The Multi-field Evolution Mechanism of Radial Decoupled Medium Explosive Characteristics
摘要
Filling the medium between the blast hole and the explosive can regulate the release of the explosion energy. The spatio-temporal evolution characteristics of the explosion strain field and crack field in the radially uncoupled medium, as well as the energy distribution mechanism, are analyzed by theoretical derivation and in combination with the dynamic caustic line and DIC experimental system. The results indicated that: The horizontal peak strain of water, sand, and plasticine in decoupled blasting is 3.7, 2.5, and 2.2 times that of air, respectively, and the vertical peak strain is 3.5, 2.8, and 2.3 times that of air, respectively.

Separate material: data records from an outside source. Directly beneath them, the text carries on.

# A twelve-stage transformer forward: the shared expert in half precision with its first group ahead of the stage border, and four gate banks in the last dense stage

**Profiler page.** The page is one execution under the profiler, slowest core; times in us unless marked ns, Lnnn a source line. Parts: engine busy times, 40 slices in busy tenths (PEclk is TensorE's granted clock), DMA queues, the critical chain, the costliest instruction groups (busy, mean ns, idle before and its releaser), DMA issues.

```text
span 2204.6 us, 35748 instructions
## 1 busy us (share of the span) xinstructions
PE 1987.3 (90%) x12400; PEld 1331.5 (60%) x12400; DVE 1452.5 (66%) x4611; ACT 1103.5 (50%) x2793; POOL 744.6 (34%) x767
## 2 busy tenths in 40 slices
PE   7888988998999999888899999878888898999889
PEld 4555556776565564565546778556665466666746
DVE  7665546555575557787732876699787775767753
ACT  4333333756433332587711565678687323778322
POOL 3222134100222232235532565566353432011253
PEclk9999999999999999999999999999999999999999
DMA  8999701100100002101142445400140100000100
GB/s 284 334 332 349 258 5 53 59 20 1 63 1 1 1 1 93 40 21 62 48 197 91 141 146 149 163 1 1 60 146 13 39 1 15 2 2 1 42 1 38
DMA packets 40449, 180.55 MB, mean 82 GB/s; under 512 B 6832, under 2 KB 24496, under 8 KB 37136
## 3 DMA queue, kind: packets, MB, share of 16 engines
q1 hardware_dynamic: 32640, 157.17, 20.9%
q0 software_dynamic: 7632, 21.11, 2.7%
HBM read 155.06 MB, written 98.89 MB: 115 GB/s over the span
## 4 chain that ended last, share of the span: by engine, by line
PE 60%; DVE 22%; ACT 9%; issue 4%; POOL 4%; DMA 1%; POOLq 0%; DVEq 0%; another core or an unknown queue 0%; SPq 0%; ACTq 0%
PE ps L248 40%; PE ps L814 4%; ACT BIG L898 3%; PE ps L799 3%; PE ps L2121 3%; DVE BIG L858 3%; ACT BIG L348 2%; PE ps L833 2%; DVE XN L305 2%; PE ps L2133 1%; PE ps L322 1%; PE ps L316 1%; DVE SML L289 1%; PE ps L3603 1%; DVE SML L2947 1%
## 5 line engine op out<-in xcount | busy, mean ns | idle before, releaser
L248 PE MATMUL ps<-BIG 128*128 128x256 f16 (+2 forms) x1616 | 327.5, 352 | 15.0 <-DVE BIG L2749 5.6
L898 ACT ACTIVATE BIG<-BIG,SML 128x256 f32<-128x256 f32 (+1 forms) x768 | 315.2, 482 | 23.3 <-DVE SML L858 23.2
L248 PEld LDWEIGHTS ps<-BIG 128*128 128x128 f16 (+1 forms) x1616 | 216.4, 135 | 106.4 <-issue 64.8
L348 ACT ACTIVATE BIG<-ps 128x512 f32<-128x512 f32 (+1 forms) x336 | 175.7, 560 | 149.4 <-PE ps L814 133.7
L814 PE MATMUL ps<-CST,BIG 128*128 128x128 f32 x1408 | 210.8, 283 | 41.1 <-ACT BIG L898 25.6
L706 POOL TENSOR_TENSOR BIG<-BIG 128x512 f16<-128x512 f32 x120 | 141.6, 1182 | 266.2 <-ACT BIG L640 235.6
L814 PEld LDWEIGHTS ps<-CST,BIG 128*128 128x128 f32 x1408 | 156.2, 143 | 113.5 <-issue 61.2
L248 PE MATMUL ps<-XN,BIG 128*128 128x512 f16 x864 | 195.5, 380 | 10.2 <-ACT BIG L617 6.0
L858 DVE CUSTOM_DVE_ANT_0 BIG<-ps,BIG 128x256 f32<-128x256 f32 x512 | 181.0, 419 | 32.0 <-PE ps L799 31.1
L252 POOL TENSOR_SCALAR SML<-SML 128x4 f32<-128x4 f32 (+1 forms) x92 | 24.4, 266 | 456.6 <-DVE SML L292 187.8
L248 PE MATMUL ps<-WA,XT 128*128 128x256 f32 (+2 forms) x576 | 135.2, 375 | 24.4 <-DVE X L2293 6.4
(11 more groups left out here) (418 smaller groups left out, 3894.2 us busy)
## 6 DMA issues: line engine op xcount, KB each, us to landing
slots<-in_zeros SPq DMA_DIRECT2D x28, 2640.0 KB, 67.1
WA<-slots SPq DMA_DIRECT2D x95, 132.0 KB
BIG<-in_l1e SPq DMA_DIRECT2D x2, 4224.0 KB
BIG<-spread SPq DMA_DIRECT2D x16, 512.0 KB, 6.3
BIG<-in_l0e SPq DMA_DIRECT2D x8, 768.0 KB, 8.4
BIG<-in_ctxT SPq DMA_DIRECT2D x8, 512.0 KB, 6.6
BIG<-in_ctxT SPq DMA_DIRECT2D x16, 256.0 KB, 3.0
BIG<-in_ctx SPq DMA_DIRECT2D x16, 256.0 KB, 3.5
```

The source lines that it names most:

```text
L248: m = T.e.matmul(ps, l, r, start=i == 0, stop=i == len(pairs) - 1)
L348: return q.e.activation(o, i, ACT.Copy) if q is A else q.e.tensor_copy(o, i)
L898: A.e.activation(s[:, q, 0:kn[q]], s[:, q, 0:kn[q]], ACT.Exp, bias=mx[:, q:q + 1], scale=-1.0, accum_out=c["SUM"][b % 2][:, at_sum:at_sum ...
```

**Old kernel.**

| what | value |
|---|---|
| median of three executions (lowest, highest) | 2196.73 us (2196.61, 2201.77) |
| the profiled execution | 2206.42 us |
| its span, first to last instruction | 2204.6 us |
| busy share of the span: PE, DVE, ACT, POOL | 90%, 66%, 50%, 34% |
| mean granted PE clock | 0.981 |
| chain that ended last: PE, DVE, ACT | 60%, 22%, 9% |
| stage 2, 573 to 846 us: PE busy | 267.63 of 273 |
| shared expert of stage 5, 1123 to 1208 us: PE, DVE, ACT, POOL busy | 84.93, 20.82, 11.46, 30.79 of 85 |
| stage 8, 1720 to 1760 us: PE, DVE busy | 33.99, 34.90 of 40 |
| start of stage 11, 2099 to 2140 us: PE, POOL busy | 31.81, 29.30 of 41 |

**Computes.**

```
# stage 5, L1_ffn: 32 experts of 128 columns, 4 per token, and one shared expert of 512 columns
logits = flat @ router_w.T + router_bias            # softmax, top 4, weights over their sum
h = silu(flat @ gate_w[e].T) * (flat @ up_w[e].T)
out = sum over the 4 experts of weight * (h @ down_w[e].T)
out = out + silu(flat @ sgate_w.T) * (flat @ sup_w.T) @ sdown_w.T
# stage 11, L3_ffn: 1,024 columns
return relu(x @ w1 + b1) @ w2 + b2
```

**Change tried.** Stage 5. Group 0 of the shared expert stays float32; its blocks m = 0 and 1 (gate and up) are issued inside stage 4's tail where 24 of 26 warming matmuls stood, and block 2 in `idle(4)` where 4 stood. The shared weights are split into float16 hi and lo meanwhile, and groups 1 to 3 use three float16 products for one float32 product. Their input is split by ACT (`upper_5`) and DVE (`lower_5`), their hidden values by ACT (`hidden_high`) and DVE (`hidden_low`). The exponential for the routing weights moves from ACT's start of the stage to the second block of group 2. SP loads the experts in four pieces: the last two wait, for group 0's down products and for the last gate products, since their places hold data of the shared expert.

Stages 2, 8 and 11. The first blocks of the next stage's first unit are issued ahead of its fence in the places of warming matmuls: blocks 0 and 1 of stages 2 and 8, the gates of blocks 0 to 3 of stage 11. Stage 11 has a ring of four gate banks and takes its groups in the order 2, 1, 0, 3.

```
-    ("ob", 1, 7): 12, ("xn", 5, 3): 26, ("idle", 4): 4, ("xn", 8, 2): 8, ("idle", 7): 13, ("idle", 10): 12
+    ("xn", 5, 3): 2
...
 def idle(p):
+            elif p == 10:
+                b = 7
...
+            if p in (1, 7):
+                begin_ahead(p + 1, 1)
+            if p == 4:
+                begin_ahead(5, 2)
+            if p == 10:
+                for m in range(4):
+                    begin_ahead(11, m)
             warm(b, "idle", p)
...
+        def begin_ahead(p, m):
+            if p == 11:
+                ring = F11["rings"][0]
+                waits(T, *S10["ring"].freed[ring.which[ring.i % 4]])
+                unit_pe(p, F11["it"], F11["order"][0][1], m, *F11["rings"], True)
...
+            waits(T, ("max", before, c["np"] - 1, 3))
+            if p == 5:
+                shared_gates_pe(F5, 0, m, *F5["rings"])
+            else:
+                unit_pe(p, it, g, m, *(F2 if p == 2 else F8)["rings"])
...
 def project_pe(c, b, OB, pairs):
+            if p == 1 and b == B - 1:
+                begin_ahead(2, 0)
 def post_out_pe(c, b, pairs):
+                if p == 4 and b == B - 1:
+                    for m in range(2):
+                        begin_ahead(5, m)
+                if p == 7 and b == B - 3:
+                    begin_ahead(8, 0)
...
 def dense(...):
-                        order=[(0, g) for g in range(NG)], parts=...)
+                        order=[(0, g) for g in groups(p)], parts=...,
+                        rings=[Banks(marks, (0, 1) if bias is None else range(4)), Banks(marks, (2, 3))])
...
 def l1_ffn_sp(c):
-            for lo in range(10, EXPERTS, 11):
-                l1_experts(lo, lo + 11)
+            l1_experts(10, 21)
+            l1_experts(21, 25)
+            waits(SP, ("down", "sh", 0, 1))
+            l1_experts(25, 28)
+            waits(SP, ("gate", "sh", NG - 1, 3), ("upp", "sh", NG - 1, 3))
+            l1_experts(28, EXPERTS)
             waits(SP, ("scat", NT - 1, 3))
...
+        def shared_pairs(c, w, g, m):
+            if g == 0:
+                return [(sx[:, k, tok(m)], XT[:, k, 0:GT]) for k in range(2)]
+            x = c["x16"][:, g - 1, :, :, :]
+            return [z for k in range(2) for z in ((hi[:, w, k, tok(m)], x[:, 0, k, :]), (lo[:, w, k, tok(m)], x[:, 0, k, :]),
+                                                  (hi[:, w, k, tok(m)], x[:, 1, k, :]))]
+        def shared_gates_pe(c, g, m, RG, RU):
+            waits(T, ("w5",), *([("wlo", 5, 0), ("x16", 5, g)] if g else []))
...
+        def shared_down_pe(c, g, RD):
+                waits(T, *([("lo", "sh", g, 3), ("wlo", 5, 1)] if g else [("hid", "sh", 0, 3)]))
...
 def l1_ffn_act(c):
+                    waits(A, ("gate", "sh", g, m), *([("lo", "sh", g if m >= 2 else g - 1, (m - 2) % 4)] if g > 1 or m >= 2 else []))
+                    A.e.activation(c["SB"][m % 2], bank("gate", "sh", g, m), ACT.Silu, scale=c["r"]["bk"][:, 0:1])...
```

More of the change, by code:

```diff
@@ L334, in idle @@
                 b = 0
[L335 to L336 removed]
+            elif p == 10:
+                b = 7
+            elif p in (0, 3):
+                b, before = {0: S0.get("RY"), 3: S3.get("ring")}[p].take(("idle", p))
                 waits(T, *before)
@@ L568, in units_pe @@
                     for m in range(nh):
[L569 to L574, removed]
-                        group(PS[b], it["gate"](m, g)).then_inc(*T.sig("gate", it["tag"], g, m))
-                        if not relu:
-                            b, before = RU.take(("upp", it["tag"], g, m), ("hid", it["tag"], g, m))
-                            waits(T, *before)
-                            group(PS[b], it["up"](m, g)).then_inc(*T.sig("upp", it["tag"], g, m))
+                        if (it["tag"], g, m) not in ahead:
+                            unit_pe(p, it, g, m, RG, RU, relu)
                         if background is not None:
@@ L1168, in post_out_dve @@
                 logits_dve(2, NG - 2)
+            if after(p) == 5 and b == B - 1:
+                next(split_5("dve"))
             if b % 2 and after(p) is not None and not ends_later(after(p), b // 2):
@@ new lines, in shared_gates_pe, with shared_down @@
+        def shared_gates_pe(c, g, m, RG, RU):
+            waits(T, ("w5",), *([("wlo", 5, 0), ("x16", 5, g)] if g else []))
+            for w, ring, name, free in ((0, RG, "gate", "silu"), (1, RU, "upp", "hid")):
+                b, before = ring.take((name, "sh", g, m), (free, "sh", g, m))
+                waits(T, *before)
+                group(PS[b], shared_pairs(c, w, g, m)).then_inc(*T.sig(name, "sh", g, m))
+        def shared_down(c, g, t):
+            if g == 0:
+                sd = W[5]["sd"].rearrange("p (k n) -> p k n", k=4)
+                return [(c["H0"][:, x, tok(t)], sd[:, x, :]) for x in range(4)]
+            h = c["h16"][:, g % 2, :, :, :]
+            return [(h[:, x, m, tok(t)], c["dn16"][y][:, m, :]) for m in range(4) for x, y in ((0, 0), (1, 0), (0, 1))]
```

The Von Mises strain is 3.0, 2.3, and 2.0 times that of air, respectively. The radius of the crack zone is 2.55, 2.26, and 0.69 times that of air, respectively. The peak crack propagation speed of water and sand in decoupled blasting is 2.5 times that of air and plasticine. The peak stress intensity factor is 64.6% and 20.1% higher than that of air, respectively, while that of plasticine is 18.5% lower than that of air. The fractal dimension of the crack field is 20.5% and 11.9% higher than that of air, respectively, while that of plasticine is 6.2% lower than that of air. The fractal dimension of the fragmentation zone and the inner and outer crack zones in water decoupled blasting is 8.2%, 15.0%, and 38.7% higher than that of air, respectively, while that of sand is 6.3%, 8.4%, and 31.1% higher than that of air, respectively, and that of plasticine is 10.8%, 9.2%, and 35.7% lower than that of air, respectively. The trade-off between “peak strain” and “continuous energy action” in the blasting crack and the decisive influence of the physical properties of the decoupled medium on the energy distribution are clarified.